Farbpigmente als Basis
Grundlage dafür sind Farbpigmente aus der Lebensmittelindustrie, wie sie in organischen Solarzellen verwendet werden: Die Pigmente werden zu einer nur wenige Nanometer dünnen Schicht verdampft und wandeln dort Licht in elektrische Ladung um – genau wie bei organischen Solarzellen . Die Nervenzellen, die sich an die Folie anheften (zunächst in die Folie pipettieren, darauf “wandern” und stetig wachsen, Anm.), reagieren auf diese Ladung und lösen ihrerseits elektrische Reize aus, die andere Nervenzellen stimulieren.
Kurze Lichtblitze
In zellbiologischen Experimenten konnten Forscher diesen Vorgang nun erstmals nachweisen. Die kultivierten Nervenzellen, die direkt auf der Folie wuchsen, wurden durch mehrere kurze Lichtblitze von jeweils wenigen Millimetersekunden Dauer bei einer Wellenlänge von 660 Nanometern (rotes Licht) stimuliert und reagierten so, wie wir es uns erhofft hatten: Sie erzeugten die sogenannte Dynamik, die für die Kommunikation zwischen Nervenzellen notwendig ist. Die Ergebnisse ihrer elektrophysiologischen Messungen und Computersimulationen veröffentlichten die Forscher in der Fachzeitschrift Advanced Materials Technologies. Co-Autorin Theresa Rienmüller vom Institut für Health Care Engineering der TU Graz sprach von einem Paradigmenwechsel: „Im Gegensatz zur heutigen Elektrostimulation mit Metallelektroden stellen unsere Pigmentplättchen eine ganz neue Art dar, Nervenzellen zu stimulieren.“ so dünn, dass sie leicht sind, implantiert werden können.
Für Mensch und Tier
Bei der Behandlung werden die Nervenzellen dann mit rotem Licht bestrahlt, das schadlos tief in den Körper eindringen kann. „Wir glauben, dass kurzfristige Behandlungen zu langfristigen therapeutischen Ergebnissen führen können. „Diese Experimente werden derzeit untersucht“, sagt Rainer Schindl, Elektrophysiologe am Institut für Biophysik der Med-Uni Graz und Leiter des Projekts. Aufwändige Verkabelungen sind künftig nicht mehr nötig, was wiederum das Infektionsrisiko nach invasiven Eingriffen reduziert, da keine Schläuche oder Kabel mehr aus dem Körper kommen müssen. Aufgrund ihrer organischen Natur sind Farbstoffblätter sehr gut verträglich – sowohl für menschliche als auch für tierische Zellen.

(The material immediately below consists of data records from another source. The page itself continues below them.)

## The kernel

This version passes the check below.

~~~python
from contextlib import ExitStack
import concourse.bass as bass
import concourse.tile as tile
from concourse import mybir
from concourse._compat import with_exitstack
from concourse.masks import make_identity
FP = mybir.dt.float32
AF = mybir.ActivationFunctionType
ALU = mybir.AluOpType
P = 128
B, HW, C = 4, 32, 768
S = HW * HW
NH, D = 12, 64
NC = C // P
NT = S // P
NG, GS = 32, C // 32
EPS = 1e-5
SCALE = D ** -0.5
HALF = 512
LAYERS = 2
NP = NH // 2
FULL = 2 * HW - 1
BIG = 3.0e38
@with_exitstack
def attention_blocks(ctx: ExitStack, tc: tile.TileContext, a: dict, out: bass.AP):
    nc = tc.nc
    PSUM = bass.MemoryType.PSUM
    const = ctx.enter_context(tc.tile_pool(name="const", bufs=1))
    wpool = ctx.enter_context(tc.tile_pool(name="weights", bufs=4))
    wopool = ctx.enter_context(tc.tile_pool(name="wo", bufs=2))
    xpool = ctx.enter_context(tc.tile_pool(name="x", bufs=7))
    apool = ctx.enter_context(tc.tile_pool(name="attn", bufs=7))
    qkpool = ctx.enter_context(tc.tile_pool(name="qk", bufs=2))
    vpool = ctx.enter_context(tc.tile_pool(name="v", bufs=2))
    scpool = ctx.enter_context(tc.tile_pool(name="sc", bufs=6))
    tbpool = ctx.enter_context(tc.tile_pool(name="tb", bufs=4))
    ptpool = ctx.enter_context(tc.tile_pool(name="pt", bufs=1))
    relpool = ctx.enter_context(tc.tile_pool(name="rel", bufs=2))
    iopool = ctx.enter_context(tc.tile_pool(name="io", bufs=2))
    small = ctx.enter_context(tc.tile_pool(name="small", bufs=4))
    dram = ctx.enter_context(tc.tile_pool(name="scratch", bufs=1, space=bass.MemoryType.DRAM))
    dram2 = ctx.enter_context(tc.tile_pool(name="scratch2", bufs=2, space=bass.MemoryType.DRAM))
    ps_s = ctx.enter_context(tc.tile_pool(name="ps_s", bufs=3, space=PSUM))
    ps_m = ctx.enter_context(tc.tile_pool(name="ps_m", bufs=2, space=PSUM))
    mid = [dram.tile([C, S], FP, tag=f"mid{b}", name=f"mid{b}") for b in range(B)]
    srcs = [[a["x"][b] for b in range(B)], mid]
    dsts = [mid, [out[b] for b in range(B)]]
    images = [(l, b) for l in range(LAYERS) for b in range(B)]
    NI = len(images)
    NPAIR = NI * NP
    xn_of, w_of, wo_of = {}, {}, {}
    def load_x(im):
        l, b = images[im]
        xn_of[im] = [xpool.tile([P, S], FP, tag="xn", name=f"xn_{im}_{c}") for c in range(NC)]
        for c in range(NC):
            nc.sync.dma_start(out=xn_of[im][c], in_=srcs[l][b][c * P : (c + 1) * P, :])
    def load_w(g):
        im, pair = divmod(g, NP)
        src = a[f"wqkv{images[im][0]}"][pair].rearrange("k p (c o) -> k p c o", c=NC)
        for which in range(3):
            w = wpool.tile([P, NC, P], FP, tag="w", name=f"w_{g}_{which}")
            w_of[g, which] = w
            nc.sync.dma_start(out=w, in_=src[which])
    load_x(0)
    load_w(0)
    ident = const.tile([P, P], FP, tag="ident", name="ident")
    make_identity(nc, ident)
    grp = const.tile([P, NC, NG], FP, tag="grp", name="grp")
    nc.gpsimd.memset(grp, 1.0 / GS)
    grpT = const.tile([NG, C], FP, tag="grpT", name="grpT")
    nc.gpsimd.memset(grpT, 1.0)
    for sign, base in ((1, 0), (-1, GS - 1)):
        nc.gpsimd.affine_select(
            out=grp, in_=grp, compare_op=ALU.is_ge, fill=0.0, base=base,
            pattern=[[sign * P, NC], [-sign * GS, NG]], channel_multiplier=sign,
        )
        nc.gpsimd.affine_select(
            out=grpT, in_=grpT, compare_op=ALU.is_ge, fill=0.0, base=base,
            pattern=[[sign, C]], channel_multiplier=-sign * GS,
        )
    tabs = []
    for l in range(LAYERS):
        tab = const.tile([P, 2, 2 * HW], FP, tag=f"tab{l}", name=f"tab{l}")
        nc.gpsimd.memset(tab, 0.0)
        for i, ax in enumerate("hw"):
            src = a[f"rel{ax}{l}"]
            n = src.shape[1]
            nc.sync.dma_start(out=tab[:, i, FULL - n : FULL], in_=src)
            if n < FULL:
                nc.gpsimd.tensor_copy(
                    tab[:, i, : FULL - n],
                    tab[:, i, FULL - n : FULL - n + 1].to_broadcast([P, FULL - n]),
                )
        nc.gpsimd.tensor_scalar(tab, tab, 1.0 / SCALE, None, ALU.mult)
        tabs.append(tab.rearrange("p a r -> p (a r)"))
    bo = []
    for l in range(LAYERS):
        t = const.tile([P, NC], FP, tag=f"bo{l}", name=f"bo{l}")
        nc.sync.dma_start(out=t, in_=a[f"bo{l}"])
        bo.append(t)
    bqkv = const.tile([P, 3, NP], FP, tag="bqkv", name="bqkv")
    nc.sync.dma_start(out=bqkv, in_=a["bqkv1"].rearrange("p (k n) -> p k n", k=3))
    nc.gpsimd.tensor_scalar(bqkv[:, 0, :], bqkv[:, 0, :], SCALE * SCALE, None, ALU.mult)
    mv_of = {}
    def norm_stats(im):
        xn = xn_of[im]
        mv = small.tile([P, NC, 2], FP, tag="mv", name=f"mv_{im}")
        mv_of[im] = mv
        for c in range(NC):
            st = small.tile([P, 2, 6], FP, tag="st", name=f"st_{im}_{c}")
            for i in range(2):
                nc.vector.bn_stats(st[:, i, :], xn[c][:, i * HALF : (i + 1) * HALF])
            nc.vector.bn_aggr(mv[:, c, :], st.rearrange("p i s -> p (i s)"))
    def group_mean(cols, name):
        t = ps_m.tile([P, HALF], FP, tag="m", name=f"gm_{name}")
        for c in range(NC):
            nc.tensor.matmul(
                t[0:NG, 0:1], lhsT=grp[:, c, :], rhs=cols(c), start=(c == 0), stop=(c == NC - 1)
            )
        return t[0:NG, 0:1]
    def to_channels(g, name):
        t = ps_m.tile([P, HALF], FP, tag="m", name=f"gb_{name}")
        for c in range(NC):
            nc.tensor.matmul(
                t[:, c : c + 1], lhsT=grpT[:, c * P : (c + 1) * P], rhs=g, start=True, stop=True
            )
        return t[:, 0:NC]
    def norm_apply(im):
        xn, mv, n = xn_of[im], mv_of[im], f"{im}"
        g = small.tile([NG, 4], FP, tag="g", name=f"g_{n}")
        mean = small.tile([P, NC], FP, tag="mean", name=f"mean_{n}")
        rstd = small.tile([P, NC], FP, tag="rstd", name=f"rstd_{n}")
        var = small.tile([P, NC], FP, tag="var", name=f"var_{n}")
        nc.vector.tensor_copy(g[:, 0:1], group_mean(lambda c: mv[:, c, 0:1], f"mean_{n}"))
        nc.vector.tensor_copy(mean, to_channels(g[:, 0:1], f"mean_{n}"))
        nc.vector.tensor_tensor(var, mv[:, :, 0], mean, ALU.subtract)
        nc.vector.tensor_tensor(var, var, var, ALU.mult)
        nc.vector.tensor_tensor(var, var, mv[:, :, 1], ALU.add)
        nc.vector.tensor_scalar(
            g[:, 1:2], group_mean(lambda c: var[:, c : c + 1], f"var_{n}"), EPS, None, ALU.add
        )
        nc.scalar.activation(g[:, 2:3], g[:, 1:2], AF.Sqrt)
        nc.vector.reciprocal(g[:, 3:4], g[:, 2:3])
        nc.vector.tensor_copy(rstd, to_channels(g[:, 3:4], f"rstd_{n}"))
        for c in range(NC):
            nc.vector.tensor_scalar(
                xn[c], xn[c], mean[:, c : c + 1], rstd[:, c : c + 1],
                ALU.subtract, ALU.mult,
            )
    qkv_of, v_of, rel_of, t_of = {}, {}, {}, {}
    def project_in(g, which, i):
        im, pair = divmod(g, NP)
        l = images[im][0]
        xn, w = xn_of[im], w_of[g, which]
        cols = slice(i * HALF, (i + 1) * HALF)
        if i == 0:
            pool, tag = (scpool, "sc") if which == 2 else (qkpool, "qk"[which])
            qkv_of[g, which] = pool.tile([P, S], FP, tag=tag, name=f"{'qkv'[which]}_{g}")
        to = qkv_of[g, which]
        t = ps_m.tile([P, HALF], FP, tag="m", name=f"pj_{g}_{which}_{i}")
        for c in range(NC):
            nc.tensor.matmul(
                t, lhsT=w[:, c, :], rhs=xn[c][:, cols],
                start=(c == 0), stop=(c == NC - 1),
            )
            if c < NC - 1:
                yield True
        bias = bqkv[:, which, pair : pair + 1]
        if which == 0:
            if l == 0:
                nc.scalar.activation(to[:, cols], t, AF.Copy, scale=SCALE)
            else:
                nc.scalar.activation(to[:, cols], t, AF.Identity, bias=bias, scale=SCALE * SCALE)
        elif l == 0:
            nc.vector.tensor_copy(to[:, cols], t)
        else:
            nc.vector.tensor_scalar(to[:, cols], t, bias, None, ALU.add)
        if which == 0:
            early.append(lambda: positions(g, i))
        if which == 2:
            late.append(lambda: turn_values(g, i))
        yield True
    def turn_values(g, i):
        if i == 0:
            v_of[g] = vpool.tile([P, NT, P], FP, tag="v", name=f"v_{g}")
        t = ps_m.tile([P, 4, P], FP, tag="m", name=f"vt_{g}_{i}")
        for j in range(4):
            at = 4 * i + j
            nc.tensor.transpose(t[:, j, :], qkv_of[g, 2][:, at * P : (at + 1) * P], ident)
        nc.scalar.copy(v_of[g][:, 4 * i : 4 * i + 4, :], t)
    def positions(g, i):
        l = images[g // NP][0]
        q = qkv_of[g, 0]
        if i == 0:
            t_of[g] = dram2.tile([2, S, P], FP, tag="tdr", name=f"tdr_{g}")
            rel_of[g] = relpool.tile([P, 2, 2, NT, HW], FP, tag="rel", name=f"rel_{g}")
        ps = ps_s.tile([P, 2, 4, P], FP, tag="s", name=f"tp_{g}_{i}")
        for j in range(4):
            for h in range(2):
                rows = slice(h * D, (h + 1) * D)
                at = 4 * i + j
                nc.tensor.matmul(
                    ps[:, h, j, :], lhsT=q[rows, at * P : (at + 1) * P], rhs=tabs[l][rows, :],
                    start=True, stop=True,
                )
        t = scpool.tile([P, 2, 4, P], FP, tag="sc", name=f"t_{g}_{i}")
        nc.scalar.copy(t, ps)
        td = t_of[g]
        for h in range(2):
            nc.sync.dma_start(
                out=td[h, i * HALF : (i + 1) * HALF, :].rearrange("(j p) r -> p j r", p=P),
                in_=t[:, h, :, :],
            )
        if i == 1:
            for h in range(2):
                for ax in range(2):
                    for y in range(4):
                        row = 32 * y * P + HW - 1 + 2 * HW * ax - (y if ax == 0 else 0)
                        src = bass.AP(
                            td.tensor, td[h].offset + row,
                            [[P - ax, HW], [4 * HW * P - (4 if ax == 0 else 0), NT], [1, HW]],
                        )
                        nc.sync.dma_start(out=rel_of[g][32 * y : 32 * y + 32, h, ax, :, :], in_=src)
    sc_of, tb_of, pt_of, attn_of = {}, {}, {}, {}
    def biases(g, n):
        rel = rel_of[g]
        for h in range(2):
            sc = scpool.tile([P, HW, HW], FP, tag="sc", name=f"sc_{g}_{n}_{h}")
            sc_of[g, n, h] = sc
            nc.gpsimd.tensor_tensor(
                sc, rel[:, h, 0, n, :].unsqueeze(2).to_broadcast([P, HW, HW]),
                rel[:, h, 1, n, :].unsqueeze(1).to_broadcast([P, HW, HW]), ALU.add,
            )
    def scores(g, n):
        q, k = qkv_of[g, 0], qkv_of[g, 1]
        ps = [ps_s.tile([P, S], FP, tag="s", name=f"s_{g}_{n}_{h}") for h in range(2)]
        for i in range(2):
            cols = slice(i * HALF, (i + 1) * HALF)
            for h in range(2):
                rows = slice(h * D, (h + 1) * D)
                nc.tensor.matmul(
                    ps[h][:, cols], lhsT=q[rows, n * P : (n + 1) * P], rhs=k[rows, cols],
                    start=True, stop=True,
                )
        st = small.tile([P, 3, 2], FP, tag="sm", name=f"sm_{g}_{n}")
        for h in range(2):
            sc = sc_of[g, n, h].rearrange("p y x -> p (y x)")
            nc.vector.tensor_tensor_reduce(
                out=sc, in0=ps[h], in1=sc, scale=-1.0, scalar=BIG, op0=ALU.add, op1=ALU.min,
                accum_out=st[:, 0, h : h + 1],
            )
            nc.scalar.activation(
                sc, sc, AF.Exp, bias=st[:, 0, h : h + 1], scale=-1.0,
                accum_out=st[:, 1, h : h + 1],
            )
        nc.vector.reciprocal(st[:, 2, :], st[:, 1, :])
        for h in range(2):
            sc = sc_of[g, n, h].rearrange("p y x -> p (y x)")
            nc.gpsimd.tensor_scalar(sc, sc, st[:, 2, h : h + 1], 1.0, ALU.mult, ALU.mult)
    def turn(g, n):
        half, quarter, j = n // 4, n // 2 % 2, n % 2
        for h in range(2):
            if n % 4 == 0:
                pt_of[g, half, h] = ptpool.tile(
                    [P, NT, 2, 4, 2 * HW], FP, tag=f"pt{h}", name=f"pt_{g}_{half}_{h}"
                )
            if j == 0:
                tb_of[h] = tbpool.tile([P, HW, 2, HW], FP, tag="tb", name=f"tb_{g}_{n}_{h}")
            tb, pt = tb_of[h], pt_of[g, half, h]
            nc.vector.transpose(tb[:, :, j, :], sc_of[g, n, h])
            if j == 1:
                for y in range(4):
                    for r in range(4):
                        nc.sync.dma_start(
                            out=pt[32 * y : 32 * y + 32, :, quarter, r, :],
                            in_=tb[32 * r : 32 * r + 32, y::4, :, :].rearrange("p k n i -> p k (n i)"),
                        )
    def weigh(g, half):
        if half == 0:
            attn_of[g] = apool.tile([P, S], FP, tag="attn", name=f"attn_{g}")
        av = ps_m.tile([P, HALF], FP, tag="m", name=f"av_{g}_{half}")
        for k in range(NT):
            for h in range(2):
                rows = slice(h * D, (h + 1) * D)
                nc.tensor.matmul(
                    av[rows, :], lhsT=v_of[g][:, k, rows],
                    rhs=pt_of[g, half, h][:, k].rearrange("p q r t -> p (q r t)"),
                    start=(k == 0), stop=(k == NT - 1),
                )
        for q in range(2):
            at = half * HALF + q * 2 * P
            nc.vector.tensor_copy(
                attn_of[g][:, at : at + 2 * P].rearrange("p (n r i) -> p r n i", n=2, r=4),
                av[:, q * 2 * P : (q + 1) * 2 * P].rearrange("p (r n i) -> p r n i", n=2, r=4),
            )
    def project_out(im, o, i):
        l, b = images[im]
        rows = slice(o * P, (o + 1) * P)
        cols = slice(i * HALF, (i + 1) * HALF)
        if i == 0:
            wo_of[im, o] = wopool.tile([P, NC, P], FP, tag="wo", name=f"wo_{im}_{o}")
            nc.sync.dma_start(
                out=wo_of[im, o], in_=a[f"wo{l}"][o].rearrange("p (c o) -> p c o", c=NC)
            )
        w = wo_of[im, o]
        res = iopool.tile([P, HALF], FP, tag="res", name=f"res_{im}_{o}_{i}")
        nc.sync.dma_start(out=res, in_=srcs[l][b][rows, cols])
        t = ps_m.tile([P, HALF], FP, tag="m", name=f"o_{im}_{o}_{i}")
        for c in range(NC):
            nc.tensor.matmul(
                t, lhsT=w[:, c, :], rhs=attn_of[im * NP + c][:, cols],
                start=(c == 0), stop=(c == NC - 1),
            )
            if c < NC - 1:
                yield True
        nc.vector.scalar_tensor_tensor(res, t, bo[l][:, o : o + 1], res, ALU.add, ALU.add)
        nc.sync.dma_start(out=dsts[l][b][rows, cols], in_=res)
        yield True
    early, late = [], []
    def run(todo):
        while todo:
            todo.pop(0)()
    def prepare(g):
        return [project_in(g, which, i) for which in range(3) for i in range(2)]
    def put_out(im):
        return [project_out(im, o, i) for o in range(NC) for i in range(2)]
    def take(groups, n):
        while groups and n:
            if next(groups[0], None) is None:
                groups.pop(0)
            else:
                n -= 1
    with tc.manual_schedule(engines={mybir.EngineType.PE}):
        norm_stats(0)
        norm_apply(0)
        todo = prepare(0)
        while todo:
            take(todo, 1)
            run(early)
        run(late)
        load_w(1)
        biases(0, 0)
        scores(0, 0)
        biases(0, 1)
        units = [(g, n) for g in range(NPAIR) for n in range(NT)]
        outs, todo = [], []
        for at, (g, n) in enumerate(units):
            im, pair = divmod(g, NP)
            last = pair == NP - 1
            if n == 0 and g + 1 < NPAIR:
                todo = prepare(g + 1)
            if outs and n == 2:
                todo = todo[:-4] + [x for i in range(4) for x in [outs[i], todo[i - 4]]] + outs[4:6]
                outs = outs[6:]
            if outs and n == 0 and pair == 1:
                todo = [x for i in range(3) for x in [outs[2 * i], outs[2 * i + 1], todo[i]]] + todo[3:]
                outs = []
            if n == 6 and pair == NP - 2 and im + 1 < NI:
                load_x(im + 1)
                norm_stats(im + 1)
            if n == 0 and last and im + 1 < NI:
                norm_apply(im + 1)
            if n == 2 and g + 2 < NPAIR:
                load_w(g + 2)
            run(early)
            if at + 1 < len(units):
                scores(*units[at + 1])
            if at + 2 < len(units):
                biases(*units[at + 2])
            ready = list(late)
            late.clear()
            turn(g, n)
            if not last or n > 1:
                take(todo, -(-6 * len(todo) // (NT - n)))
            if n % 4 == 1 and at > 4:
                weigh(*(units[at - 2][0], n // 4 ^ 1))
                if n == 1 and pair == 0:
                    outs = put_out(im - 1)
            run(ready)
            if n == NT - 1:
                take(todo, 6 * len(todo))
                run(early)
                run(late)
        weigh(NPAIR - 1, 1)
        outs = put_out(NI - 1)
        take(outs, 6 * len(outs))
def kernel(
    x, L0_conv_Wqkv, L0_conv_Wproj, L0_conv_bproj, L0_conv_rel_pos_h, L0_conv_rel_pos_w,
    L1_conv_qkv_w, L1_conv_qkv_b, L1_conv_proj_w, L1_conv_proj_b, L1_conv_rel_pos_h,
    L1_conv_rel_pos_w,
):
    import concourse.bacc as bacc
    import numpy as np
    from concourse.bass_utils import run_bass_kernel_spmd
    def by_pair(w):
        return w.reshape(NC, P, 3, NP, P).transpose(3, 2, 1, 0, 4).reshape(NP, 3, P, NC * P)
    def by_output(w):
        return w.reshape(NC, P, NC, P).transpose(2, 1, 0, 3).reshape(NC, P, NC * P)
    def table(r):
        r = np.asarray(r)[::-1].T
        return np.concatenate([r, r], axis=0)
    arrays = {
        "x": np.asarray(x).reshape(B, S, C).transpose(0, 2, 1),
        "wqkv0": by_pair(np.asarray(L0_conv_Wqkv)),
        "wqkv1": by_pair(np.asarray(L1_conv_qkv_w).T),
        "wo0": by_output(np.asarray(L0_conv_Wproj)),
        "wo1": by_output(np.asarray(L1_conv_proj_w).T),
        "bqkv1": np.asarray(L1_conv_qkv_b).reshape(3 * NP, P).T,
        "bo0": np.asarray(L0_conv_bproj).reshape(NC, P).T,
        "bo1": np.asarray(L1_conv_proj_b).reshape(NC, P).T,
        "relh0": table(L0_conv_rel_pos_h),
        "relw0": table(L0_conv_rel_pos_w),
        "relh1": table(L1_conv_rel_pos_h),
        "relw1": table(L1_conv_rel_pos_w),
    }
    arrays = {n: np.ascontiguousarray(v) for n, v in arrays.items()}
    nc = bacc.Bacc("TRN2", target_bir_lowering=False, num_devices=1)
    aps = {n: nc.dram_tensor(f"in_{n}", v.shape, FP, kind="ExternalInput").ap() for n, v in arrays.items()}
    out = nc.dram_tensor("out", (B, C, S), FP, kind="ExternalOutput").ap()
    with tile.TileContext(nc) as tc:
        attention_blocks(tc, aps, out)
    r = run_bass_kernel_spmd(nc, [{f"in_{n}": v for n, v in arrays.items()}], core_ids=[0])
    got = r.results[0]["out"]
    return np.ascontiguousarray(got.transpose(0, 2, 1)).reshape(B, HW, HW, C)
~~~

Gehirnverletzungen und Schmerzbehandlungen
Mögliche Anwendungen sehen Forscher bei schweren Hirnverletzungen: Hier könne die Stimulierung von Nervenzellen den Heilungsprozess beschleunigen und Komplikationen verhindern, indem „das Absterben von Nervenzellen verhindert wird“, so Erstautor Tony Schmidt von der Edra-Uni. Graz. Potenzial sehen Forscher auch bei anderen neurologischen Verletzungen oder in der Schmerzbehandlung. Die Technologie kann auch zur Herstellung neuer Netzhautimplantate verwendet werden. Bevor der Farbstofffilm seinen Weg in die klinische Anwendung findet, sind weitere Forschungsarbeiten erforderlich.